If you are going to also use wine and salad dresssing, I'd suggest adding a small amount of lemon juice (a T or 2) and marinating it for your usual hours. If you want to add more lemon juice, cut down the soaking time a bit.

Alternatively, you can add lemon zest to get a lemony flavor without the acid.

Penzey's sells great lemon pepper products which are great additions to marinades and salad dressings.

Also, lemon oil gives you great lemon flavor without acid.
 
Lemons, Limes, Vinegars and other acidic products tenderize the meat by denaturing the proteins (breaking them).

Yogurt, Ginger and Papaya have enzymes that tenderize meat as well.

I am normally more concerned about marinating meat in a lot of ginger because it destroys the texture and you can at that point throw away the meat.

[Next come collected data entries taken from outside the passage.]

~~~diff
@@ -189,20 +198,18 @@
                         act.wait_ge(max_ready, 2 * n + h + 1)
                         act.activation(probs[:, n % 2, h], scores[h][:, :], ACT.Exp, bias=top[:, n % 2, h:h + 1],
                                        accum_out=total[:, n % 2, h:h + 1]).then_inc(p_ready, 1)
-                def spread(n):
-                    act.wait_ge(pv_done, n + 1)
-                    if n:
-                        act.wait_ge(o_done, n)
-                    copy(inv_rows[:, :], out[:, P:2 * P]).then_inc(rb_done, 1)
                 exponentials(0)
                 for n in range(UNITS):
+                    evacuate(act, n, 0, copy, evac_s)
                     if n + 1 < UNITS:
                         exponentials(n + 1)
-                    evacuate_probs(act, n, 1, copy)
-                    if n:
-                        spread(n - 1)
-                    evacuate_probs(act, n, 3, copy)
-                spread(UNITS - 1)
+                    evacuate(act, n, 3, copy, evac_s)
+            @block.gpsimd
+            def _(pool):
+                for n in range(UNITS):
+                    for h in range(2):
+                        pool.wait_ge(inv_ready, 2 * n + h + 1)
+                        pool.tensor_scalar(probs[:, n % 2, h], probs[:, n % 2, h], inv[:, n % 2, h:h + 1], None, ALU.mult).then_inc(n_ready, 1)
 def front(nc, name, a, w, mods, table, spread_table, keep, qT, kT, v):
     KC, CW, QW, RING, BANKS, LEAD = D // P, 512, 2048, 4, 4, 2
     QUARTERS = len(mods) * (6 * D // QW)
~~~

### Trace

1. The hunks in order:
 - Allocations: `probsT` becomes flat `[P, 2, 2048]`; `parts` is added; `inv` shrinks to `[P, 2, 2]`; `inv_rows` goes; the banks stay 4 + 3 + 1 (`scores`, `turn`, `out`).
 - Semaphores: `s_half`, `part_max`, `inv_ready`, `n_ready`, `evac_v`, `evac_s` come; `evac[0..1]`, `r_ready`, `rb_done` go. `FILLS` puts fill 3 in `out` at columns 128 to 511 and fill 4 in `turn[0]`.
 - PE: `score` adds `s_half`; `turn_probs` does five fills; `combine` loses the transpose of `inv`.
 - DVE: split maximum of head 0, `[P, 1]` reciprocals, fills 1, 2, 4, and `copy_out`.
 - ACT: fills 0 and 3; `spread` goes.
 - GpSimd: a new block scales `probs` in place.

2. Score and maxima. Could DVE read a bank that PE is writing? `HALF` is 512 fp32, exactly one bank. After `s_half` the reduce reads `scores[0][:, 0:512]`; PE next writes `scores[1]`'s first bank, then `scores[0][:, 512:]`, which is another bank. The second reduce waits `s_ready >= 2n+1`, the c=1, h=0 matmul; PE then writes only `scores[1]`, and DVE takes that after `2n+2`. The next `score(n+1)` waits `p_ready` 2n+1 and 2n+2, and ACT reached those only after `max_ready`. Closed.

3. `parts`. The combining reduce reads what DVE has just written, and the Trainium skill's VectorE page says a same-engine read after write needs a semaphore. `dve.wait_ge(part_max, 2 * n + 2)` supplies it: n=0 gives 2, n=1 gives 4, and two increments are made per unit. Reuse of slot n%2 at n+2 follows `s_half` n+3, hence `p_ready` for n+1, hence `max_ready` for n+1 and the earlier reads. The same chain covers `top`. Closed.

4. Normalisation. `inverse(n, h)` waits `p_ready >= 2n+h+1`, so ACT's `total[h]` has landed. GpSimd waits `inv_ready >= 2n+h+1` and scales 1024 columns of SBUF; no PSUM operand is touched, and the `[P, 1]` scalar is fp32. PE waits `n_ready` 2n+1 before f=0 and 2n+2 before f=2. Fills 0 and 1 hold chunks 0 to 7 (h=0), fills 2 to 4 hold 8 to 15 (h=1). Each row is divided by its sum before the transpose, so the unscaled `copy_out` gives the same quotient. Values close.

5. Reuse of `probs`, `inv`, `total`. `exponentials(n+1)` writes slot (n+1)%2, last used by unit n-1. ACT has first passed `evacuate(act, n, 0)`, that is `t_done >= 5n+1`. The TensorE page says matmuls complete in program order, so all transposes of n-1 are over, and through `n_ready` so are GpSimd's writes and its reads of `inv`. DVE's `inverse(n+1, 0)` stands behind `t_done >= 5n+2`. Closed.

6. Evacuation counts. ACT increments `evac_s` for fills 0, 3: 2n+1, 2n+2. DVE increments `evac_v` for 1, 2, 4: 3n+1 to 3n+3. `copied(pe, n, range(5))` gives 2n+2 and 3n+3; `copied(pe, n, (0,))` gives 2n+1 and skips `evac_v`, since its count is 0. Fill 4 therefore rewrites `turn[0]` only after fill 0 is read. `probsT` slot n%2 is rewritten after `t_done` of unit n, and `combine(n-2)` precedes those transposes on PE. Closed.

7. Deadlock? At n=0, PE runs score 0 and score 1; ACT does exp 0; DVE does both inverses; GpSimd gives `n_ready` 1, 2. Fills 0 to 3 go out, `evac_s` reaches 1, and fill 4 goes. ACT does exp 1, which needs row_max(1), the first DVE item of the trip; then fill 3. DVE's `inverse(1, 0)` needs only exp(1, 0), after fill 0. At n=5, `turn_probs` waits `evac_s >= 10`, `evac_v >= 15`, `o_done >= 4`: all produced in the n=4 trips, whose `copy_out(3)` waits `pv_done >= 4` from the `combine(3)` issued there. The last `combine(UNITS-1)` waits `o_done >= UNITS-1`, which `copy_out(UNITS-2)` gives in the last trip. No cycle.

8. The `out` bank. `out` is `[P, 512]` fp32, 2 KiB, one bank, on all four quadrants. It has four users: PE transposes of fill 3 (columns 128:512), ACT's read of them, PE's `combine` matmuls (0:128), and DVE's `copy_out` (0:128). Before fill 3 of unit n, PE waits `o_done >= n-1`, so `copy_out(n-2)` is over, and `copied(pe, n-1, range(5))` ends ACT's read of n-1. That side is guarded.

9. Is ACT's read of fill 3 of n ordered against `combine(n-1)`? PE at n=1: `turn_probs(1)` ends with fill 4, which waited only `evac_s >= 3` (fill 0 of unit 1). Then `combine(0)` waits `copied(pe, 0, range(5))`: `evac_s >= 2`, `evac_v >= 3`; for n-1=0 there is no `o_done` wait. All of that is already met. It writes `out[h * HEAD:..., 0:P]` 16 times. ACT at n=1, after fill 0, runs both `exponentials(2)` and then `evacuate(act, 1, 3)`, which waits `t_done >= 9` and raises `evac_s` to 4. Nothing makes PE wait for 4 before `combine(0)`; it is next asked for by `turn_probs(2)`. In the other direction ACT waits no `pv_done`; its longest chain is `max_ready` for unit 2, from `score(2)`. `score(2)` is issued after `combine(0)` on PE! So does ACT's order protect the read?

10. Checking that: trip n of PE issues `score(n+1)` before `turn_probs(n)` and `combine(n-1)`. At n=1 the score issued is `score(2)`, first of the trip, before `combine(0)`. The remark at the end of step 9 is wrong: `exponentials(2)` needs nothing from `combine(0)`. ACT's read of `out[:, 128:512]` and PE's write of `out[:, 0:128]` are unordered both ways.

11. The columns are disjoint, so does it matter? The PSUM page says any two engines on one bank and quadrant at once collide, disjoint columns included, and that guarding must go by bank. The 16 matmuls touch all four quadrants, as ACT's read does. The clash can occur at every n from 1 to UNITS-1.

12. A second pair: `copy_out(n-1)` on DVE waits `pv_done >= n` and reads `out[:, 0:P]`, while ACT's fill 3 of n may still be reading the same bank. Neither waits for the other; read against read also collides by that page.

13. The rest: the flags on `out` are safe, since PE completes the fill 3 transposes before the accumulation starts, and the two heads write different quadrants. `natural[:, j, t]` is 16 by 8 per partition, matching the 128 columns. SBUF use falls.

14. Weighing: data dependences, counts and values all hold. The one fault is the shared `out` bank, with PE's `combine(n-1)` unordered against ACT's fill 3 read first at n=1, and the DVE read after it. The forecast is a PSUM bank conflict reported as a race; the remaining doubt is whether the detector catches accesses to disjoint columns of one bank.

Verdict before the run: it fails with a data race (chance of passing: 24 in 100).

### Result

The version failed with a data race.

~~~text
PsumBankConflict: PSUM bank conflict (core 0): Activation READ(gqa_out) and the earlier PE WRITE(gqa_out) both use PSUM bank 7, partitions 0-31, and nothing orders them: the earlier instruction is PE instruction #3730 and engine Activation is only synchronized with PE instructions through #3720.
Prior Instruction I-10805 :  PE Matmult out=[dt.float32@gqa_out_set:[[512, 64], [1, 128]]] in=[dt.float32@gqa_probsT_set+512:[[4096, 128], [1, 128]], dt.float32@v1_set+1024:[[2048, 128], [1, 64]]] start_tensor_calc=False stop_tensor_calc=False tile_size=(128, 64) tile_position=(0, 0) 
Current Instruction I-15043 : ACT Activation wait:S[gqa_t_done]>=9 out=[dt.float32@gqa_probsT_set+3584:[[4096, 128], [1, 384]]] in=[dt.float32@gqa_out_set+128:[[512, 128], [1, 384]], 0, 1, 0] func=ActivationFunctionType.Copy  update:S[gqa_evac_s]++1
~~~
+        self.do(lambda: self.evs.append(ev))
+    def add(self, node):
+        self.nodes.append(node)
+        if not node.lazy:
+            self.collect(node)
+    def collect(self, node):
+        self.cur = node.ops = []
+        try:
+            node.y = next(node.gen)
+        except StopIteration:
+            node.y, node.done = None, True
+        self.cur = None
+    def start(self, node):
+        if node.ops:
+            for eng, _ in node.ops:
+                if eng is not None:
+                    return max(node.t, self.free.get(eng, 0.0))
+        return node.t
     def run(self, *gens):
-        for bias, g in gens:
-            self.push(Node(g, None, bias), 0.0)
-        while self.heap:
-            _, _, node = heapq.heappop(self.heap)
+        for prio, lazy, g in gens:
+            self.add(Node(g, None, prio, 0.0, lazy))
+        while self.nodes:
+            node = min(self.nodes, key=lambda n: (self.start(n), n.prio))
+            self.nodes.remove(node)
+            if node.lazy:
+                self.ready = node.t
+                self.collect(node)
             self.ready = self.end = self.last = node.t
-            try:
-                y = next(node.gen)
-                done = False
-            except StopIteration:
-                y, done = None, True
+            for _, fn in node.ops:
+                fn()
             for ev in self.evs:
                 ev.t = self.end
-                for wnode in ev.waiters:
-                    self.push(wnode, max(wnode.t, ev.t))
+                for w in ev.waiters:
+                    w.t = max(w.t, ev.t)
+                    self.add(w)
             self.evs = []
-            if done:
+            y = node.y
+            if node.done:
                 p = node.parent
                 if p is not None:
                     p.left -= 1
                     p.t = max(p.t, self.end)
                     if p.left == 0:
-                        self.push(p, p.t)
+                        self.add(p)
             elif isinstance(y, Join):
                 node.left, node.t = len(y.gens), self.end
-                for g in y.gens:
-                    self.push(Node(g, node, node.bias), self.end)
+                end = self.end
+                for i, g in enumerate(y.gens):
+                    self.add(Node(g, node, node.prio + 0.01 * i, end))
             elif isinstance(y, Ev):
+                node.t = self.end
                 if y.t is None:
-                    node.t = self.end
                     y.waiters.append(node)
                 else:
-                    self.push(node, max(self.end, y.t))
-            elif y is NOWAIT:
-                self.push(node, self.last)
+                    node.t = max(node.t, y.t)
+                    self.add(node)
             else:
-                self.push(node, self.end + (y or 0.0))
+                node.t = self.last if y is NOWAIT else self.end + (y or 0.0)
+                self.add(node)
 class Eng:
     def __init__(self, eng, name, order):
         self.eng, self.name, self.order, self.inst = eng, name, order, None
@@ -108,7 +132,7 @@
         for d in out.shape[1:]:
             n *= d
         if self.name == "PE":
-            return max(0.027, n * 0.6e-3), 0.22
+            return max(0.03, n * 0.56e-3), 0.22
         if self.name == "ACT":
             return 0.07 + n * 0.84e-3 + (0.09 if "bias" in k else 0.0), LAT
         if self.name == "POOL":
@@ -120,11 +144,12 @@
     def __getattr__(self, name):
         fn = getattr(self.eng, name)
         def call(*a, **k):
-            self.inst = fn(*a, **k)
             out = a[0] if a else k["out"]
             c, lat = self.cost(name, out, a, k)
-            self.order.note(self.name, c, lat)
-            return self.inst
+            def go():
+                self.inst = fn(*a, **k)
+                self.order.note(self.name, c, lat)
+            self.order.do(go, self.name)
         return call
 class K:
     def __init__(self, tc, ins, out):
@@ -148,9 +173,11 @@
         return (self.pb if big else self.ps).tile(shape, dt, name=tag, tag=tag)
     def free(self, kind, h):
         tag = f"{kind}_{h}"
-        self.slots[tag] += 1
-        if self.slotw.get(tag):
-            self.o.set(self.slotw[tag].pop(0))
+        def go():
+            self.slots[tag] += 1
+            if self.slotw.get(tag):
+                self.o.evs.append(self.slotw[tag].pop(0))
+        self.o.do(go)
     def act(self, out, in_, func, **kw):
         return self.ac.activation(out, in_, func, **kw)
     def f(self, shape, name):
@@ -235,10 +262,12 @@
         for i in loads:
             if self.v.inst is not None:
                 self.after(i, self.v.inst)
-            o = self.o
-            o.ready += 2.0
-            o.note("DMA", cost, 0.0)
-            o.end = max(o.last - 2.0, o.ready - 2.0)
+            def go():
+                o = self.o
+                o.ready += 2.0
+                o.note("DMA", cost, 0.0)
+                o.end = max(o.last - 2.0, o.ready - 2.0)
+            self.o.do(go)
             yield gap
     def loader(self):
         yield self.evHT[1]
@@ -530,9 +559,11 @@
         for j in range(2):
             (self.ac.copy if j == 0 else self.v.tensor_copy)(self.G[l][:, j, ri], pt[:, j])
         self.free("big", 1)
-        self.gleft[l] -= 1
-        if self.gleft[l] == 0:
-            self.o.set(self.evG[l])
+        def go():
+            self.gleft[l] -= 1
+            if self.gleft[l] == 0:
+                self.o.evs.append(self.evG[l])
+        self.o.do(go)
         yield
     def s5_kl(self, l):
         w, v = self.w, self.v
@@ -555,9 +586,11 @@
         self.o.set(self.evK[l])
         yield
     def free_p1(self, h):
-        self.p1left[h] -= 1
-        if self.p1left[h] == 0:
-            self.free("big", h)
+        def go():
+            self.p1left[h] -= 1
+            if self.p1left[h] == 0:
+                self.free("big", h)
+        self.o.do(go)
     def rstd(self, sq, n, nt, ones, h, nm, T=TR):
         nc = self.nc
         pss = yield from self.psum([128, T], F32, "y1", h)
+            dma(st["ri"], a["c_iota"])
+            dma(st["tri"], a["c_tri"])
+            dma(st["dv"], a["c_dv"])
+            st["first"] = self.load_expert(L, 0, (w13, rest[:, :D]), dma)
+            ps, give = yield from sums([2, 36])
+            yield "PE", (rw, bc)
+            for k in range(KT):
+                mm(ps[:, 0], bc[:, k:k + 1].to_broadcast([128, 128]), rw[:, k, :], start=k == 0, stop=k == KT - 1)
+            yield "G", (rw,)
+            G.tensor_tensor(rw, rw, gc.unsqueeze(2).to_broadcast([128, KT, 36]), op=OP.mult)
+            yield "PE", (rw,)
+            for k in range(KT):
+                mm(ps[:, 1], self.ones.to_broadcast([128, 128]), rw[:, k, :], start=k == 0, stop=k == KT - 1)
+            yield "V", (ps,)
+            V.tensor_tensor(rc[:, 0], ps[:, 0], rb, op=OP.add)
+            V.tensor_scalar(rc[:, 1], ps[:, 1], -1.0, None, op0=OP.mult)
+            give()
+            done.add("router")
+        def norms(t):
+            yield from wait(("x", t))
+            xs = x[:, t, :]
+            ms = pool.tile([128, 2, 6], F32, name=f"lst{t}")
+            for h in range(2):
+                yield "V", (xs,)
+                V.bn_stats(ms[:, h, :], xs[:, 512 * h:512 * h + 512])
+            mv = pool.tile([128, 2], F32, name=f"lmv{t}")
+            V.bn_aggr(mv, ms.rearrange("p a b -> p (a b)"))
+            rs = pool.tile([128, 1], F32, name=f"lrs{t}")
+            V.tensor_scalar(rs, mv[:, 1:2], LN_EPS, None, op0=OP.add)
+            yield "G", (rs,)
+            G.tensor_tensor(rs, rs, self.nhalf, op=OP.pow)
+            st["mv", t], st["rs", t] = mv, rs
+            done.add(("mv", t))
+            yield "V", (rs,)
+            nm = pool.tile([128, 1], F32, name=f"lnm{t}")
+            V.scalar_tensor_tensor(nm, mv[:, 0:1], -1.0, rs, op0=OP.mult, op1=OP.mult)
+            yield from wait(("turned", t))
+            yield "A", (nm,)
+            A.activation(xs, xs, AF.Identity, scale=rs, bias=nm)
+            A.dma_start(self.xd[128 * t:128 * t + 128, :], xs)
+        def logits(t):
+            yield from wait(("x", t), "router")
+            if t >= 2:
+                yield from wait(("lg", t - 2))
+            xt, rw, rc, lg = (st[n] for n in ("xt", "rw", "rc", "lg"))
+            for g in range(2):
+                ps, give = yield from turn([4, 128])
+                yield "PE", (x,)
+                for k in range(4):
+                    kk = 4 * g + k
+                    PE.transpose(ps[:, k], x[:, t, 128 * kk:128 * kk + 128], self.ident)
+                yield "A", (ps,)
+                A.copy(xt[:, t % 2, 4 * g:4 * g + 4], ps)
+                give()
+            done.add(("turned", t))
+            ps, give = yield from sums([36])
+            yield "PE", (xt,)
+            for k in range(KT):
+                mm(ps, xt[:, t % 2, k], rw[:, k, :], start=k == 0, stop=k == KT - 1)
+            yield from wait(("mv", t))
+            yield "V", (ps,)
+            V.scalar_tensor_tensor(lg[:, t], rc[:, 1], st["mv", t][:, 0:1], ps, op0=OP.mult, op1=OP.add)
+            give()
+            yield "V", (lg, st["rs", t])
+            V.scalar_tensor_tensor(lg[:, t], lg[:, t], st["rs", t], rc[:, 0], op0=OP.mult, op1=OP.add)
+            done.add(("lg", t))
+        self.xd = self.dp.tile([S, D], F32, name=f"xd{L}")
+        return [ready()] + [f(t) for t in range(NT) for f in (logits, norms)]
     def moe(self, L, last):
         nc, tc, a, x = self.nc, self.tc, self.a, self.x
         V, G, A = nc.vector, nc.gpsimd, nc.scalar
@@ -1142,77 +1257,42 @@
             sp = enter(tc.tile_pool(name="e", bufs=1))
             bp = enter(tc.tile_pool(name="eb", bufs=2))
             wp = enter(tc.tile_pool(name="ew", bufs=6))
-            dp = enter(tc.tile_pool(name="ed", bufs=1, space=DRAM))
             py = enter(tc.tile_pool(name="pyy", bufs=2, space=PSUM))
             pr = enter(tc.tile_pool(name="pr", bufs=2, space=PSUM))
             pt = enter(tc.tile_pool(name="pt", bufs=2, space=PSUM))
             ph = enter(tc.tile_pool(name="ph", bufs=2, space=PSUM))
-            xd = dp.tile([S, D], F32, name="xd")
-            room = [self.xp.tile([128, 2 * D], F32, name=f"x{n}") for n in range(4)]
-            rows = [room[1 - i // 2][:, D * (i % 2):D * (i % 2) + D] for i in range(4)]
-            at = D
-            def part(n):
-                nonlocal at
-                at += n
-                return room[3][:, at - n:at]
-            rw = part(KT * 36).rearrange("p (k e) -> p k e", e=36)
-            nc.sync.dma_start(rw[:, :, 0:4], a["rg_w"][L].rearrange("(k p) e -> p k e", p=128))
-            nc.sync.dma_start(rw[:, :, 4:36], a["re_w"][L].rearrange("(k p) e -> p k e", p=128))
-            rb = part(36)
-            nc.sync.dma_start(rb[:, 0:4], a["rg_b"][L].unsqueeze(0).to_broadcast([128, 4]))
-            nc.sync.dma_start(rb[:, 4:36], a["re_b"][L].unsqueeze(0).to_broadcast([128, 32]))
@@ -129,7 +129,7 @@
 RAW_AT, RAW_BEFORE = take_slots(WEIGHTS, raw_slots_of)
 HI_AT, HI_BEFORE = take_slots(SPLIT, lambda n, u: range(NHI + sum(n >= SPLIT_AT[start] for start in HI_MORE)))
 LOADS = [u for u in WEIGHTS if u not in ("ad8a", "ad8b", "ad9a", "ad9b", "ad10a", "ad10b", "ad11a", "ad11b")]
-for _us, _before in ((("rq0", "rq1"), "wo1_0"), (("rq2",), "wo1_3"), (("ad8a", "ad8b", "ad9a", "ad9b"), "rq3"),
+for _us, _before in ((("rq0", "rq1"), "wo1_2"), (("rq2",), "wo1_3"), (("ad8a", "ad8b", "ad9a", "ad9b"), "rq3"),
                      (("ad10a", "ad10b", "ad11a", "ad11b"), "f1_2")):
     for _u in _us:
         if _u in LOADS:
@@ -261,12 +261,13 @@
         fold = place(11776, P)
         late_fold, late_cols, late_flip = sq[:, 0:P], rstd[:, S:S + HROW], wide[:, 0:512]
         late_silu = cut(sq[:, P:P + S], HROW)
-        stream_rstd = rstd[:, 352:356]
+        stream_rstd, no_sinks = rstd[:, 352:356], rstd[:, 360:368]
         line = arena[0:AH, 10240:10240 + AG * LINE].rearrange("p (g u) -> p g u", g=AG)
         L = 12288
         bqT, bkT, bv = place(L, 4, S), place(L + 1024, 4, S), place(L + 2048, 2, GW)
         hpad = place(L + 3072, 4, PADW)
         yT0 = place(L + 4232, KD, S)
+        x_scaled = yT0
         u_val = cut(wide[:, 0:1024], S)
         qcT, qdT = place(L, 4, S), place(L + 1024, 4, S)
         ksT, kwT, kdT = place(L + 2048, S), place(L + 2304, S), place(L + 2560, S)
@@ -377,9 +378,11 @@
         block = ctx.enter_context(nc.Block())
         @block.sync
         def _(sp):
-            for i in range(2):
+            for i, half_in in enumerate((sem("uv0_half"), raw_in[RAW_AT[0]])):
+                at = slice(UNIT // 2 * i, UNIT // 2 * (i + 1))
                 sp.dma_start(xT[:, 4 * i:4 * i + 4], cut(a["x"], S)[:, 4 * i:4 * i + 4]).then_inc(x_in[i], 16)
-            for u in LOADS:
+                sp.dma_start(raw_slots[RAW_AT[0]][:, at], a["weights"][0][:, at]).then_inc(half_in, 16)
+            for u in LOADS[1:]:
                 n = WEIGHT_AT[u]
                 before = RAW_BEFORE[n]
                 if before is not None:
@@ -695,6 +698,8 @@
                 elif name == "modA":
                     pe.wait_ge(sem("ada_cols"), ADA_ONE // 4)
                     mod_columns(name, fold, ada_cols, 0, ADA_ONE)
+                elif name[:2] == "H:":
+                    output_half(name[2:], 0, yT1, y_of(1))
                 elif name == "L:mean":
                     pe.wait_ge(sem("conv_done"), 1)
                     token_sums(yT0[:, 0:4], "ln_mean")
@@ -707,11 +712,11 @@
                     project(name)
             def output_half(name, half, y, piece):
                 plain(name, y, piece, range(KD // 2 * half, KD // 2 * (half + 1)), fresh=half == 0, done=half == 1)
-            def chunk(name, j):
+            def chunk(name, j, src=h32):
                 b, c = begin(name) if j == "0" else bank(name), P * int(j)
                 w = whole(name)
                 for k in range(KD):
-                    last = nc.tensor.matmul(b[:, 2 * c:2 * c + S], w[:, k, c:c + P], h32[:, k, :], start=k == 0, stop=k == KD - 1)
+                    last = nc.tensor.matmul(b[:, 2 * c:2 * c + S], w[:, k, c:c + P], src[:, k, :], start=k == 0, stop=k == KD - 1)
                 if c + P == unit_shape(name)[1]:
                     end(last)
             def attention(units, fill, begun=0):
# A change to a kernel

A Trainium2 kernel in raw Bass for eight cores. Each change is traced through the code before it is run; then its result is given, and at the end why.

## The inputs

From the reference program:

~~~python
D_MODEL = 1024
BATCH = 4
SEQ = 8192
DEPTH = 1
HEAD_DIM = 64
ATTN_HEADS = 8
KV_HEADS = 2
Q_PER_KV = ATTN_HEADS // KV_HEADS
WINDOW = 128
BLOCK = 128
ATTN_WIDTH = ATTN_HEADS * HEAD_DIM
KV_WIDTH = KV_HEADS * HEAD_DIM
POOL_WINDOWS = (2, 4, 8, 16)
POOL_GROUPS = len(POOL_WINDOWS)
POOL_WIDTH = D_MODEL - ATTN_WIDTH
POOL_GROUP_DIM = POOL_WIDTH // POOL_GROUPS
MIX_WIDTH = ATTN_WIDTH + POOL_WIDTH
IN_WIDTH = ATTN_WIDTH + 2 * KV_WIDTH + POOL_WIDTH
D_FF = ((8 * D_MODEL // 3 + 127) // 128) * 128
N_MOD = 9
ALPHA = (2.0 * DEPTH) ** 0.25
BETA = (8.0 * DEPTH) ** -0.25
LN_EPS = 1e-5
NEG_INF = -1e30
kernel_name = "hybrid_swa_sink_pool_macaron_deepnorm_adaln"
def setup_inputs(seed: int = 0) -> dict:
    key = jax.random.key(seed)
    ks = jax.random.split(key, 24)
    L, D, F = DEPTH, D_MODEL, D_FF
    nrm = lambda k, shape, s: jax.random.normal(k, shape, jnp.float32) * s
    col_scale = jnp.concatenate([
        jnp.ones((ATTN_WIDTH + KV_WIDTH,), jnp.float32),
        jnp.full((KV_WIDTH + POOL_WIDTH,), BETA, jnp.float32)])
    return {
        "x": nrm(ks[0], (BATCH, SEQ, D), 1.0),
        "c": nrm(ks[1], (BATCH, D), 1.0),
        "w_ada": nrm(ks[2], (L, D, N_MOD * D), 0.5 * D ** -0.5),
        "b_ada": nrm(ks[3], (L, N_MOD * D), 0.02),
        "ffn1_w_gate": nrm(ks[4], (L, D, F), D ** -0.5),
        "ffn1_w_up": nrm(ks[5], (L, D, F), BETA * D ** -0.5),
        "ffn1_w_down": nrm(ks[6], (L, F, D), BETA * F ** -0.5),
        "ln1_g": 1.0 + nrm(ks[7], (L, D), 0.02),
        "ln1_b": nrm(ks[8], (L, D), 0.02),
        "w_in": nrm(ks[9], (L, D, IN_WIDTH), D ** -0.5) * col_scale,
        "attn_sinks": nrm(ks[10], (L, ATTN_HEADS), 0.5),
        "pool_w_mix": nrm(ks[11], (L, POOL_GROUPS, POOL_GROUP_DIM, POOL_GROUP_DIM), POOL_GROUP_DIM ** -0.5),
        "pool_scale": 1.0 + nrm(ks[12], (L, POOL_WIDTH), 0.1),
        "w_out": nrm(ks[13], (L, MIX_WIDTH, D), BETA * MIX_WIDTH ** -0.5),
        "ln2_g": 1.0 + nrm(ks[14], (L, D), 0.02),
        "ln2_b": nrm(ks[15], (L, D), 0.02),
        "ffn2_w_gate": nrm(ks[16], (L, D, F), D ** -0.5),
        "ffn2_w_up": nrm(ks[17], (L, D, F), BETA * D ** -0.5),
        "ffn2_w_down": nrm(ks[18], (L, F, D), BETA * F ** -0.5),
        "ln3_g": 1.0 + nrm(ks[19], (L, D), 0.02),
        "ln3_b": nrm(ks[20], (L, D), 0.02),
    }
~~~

You can tell I have made a few mistakes when I was learning how to cook :)

For something like chicken legs and thighs you can marinate them in lemon overnight and it will really not affect the meat. I do this all the time and in fact the flavor is more intense and the end product more tender and delicious. For tender cuts of meat like breasts you should try to marinate them at the most for 4 hours in lemon. For fish and shrimp even lower.

An example is ceviche where they marinate fish (cut finely) in lots of lemon juice for several hours (8 is what a restaurant waiter told me). When I ate it, the texture of the meat was similar to a cooked fish. I guess I could not tell it was raw.